ですがそれは、いつまで経っても聞こえることはありませんでした。

…………

陽光きらめく、気持ちのいい新緑の昼間でした。
庭園を駆け抜ける風が、私の髪や服を、さらさらとなびかせますです。
私は日光浴も兼ね、お庭の木陰に座り、本を読んでいました。
――……でも何で読めるんでしょう。
首を傾げるしかないです。
書物の字はどう見ても英語。なのに問題なく読め、頭にスッと入ります。
私は元の世界で英語の成績が優秀だった。もしくは帰国子女だった、なんて過去でも
あったんでしょうか?異世界に日本語圏なんてあるわけないですし……でも……。
まあ、首をかしげるしかないです。分からないなら困りますが、分かるなら全然、
大丈夫ですし、ありがたく享受しておきますか。
私はまた本に目を落とし、本の項をふむふむと読み進める。
そのまま集中……することなく眠ってしまいました。
いえ、貸して下さった本のチョイスが微妙で……紅茶の歴史とかあまり興味は……

…………

「すごくきれいだね、兄弟」
「すごくかわいいね、兄弟」
誰かがどこかでしゃべっているような、誰かが私の顔をのぞきこんでいるような。
でも私のことじゃないですね。『きれい』も『かわいい』も当てはまらないですし。
「お姉さんを連れて遊びに行ってもいいのかな、兄弟」
「まだダメだよ兄弟。お姉さんは身体が弱いんだから」
いえ、ですから身体が弱い設定はないですって。

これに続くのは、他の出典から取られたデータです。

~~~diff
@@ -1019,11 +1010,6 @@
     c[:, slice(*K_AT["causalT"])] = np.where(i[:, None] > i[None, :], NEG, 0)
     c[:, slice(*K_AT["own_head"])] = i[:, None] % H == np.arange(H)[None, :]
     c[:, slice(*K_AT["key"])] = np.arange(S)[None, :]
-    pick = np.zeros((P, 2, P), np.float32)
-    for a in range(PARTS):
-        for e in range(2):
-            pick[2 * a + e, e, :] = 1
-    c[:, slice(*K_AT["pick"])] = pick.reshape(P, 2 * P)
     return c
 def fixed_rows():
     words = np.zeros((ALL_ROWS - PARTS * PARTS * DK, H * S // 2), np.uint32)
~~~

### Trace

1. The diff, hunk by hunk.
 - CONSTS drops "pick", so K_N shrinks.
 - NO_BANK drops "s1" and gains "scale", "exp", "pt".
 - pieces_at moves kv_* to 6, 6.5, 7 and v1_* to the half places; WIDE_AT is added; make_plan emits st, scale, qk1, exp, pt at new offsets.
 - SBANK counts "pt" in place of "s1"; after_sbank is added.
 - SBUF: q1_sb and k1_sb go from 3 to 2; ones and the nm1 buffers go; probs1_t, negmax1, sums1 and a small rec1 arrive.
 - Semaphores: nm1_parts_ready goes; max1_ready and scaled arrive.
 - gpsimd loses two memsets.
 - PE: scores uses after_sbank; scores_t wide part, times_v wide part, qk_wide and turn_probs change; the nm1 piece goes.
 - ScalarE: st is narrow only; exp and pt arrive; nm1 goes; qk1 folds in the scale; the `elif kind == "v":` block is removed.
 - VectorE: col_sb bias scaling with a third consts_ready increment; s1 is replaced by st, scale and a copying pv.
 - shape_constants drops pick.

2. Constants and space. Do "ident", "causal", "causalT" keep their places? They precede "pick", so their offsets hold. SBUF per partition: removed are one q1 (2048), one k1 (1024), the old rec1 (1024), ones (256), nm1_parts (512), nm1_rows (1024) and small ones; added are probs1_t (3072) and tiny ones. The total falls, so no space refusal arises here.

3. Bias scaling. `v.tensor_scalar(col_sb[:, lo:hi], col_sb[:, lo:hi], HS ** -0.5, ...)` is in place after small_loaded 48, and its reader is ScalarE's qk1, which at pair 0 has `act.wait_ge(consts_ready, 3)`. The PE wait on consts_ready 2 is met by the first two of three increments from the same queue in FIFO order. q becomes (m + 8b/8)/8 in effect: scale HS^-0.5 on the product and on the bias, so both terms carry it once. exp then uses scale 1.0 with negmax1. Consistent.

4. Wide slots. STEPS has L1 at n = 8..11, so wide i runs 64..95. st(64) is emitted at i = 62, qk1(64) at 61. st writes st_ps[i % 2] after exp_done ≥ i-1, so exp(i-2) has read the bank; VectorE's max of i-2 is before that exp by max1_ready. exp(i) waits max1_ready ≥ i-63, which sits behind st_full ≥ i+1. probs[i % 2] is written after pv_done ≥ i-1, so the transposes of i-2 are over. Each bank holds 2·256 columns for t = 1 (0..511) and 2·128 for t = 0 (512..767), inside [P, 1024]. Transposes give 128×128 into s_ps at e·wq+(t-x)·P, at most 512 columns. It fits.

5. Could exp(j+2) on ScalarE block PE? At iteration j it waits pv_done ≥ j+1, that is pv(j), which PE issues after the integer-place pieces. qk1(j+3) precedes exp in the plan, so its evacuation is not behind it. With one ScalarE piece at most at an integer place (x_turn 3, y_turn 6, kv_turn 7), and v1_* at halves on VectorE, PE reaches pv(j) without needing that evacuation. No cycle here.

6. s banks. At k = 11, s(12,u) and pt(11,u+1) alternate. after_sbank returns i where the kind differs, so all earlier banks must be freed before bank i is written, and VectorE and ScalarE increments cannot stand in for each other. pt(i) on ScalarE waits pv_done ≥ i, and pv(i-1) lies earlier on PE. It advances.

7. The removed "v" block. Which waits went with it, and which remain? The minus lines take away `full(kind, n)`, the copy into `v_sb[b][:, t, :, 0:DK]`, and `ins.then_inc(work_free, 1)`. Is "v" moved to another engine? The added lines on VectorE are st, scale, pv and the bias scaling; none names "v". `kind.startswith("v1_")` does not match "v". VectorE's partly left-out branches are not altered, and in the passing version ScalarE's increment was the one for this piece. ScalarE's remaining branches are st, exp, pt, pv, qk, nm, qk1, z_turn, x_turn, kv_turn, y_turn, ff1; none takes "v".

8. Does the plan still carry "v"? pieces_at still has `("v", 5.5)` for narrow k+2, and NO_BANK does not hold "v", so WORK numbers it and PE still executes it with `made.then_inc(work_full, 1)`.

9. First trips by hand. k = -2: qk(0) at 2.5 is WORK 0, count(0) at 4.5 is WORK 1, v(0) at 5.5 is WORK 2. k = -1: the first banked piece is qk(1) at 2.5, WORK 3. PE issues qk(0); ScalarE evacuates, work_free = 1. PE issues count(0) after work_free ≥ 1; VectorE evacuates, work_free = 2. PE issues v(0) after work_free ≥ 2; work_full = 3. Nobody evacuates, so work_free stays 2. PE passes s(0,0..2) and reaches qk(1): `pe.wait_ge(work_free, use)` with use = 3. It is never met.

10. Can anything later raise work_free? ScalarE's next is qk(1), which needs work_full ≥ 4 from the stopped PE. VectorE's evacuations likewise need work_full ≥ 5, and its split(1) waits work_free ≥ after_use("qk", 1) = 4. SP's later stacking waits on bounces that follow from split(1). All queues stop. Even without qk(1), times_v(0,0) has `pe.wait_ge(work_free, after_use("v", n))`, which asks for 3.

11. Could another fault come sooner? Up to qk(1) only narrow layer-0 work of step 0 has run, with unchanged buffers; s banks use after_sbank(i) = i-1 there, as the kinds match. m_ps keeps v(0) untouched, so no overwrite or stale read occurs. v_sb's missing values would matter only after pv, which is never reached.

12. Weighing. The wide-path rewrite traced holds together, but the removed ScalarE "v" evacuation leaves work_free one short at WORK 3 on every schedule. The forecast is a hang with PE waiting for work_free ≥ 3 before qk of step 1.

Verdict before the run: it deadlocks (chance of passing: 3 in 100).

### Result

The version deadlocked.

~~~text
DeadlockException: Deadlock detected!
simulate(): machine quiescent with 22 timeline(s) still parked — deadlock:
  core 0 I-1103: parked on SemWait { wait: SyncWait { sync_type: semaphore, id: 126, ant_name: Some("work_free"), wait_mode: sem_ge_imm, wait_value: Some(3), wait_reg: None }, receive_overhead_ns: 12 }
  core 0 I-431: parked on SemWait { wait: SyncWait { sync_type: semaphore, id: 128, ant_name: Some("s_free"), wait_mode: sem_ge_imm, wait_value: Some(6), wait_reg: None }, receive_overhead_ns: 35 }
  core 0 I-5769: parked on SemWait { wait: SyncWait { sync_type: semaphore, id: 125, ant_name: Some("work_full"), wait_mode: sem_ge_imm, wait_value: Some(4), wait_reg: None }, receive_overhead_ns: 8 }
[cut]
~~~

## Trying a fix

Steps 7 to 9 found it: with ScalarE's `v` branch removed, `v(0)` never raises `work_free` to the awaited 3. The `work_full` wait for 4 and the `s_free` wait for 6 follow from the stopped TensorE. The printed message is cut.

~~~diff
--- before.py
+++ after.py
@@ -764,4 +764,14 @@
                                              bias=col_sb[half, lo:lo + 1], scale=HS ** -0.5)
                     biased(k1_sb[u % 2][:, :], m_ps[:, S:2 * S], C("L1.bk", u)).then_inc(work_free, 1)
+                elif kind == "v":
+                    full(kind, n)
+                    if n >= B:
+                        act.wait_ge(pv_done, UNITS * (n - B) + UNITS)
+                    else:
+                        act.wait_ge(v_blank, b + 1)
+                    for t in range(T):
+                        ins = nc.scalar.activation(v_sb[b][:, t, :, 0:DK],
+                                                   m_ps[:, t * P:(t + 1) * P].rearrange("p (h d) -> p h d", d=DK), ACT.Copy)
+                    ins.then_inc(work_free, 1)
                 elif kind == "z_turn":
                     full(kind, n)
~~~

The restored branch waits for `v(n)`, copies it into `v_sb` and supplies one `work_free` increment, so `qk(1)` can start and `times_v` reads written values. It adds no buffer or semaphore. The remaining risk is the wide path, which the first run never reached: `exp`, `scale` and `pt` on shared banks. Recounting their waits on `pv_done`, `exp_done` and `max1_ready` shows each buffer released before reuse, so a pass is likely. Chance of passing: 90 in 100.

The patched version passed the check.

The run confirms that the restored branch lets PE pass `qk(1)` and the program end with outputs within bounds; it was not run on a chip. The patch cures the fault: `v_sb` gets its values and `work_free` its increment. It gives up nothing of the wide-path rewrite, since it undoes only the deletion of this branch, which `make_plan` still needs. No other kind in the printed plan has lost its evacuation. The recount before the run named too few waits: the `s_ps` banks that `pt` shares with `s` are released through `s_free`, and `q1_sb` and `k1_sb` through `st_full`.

ベッドで寝てたから体力が落ちた
だけなんですよ……と、半分寝ながらツッコミ。
「お姉さん……可愛い」
と、頬にやわらかい感触。
「ずるいよ兄弟!僕も!」
と、反対側の頬にまたやわらかい感触。
「お姉さんは弱いから、壊さないようにしないとね」
「か弱いお姉さんを、僕たちで守ってあげないとね」

……いえ、だから初対面で人をメッタ斬りにしたのは、どこのどいつですか。
と、またも夢見心地でツッコミを入れる私でした。